*** Exercise materials ***

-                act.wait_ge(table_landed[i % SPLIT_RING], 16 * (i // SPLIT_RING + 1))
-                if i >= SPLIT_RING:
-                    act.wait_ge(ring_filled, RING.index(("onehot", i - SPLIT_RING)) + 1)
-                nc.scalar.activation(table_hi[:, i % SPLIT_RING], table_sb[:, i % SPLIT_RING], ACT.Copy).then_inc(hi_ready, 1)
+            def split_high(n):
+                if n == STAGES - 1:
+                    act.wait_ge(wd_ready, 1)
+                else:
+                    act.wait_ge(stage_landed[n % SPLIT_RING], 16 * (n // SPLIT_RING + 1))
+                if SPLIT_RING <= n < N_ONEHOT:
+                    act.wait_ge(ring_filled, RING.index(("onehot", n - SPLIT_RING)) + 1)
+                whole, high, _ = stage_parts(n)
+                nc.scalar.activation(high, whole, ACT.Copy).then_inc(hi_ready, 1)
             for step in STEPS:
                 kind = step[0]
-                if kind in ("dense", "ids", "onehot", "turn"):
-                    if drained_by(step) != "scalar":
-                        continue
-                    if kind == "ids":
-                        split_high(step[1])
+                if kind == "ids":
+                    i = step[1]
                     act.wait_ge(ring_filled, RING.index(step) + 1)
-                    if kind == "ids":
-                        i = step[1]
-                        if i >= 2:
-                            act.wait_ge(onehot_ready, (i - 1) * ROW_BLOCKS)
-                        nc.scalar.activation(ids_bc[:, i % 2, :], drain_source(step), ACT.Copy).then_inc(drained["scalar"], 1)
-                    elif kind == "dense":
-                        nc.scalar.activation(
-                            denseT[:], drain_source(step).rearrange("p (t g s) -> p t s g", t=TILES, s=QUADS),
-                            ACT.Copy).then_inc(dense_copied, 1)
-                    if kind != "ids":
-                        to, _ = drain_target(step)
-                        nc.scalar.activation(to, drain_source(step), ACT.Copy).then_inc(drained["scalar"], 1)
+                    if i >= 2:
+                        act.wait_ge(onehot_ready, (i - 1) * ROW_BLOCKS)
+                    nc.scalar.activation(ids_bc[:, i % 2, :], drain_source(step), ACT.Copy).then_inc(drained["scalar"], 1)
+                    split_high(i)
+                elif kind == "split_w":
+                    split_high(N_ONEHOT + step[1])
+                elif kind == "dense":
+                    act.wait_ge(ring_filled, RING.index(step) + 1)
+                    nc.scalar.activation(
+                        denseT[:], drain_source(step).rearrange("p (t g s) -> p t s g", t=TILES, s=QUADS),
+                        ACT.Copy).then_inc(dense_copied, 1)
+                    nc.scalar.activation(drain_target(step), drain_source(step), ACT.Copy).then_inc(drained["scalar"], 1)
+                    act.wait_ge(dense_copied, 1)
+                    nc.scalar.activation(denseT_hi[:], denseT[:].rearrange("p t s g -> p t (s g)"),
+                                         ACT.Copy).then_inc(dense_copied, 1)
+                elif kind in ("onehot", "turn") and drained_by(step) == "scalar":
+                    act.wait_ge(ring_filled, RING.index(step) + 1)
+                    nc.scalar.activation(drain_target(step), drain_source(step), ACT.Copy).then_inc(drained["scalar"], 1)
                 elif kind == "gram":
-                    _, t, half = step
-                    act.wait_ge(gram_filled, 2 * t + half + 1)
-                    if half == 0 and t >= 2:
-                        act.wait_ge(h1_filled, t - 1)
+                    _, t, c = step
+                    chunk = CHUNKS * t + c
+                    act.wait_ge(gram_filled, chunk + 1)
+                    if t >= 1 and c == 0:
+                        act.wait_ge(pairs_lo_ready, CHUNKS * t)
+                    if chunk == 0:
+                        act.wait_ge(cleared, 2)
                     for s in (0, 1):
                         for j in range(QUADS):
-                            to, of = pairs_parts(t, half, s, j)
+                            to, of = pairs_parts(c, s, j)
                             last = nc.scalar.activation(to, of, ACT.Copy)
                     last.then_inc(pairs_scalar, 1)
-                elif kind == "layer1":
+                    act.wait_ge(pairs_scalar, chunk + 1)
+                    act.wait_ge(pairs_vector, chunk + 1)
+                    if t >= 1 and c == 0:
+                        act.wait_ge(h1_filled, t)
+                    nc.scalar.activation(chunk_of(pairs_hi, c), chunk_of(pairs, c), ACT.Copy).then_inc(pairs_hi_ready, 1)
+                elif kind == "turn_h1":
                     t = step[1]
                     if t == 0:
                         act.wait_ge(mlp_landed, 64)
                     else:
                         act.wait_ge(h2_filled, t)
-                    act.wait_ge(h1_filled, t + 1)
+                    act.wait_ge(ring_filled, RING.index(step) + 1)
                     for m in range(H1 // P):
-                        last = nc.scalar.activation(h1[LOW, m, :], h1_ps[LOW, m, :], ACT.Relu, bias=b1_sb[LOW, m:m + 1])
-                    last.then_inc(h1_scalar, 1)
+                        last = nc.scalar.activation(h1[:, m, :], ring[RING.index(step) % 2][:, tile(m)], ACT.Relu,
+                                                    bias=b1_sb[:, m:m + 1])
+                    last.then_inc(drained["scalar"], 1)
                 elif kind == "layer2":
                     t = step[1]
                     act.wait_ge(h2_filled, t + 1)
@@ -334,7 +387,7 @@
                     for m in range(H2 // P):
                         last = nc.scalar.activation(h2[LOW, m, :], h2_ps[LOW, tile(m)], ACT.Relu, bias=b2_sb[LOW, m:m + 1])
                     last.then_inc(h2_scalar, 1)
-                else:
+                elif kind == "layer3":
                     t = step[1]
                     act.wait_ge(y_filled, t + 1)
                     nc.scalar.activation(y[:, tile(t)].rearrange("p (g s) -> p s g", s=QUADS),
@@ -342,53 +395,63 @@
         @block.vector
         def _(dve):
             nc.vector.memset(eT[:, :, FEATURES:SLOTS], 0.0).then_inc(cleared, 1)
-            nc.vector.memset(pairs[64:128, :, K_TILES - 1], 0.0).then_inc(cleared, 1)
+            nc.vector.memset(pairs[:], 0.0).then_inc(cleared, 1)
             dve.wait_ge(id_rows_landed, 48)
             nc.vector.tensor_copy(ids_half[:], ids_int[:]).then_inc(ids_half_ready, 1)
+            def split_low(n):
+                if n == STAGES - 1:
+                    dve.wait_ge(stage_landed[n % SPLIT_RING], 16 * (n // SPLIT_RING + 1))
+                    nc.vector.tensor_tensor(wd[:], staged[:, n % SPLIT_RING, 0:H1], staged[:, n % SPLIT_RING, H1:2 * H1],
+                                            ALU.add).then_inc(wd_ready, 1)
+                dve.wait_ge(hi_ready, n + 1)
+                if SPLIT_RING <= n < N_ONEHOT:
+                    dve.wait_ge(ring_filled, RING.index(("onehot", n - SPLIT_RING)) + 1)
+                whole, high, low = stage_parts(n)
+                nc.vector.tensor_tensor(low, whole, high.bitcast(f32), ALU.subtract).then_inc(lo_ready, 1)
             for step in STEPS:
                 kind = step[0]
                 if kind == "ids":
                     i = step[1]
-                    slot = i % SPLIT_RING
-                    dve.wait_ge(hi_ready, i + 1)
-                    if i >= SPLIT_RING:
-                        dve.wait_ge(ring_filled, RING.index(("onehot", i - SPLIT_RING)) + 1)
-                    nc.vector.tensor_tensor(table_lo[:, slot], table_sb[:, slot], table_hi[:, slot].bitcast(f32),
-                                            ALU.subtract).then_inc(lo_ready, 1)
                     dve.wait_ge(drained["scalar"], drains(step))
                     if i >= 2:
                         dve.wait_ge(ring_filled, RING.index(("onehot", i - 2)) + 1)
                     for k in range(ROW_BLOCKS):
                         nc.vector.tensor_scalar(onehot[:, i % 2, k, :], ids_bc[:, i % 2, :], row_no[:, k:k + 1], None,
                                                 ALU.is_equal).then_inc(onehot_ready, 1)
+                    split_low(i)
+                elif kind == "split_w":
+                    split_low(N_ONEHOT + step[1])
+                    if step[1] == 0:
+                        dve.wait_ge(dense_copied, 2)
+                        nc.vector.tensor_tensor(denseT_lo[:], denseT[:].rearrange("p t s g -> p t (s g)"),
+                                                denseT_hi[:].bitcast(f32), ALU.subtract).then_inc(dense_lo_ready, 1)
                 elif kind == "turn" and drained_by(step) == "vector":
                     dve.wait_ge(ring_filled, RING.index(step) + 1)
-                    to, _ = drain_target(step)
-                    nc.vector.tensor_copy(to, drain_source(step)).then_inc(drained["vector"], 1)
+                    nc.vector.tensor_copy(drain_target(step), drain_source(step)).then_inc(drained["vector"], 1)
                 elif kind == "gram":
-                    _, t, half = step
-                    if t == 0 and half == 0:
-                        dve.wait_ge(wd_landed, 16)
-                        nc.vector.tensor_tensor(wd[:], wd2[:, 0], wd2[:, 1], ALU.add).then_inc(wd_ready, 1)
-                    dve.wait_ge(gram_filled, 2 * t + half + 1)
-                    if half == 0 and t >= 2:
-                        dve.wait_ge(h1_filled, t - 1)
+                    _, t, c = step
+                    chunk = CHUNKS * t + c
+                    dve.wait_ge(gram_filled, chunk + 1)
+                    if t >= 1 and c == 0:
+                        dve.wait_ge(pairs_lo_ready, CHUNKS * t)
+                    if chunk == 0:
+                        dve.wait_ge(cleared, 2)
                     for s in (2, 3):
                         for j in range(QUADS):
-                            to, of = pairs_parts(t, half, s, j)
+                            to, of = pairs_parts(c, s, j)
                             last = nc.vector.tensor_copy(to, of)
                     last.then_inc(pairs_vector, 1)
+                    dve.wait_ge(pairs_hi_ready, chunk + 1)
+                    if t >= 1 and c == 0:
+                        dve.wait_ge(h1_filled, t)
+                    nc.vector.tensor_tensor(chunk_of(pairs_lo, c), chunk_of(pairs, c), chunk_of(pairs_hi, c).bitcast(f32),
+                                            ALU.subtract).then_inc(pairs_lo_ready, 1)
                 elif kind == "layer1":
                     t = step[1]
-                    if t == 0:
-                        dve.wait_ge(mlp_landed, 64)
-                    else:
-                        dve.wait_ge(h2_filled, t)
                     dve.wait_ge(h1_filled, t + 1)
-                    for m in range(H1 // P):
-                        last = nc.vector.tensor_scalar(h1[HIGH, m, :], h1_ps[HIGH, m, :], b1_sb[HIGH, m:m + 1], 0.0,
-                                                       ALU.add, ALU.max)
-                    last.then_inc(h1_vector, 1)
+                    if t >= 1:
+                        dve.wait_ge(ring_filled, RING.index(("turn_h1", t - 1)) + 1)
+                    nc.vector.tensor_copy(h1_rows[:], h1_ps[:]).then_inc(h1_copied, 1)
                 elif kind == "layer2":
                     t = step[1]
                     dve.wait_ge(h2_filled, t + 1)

*** End of Exercise materials ***

→ Problem details
Look over the records above and filter for each line with the word "last".

→ The completed task
                             last = nc.scalar.activation(to, of, ACT.Copy)
                     last.then_inc(pairs_scalar, 1)
-                        last = nc.scalar.activation(h1[LOW, m, :], h1_ps[LOW, m, :], ACT.Relu, bias=b1_sb[LOW, m:m + 1])
-                    last.then_inc(h1_scalar, 1)
+                        last = nc.scalar.activation(h1[:, m, :], ring[RING.index(step) % 2][:, tile(m)], ACT.Relu,
+                    last.then_inc(drained["scalar"], 1)
                         last = nc.scalar.activation(h2[LOW, m, :], h2_ps[LOW, tile(m)], ACT.Relu, bias=b2_sb[LOW, m:m + 1])
                     last.then_inc(h2_scalar, 1)
                             last = nc.vector.tensor_copy(to, of)
                     last.then_inc(pairs_vector, 1)
-                        last = nc.vector.tensor_scalar(h1[HIGH, m, :], h1_ps[HIGH, m, :], b1_sb[HIGH, m:m + 1], 0.0,
-                    last.then_inc(h1_vector, 1)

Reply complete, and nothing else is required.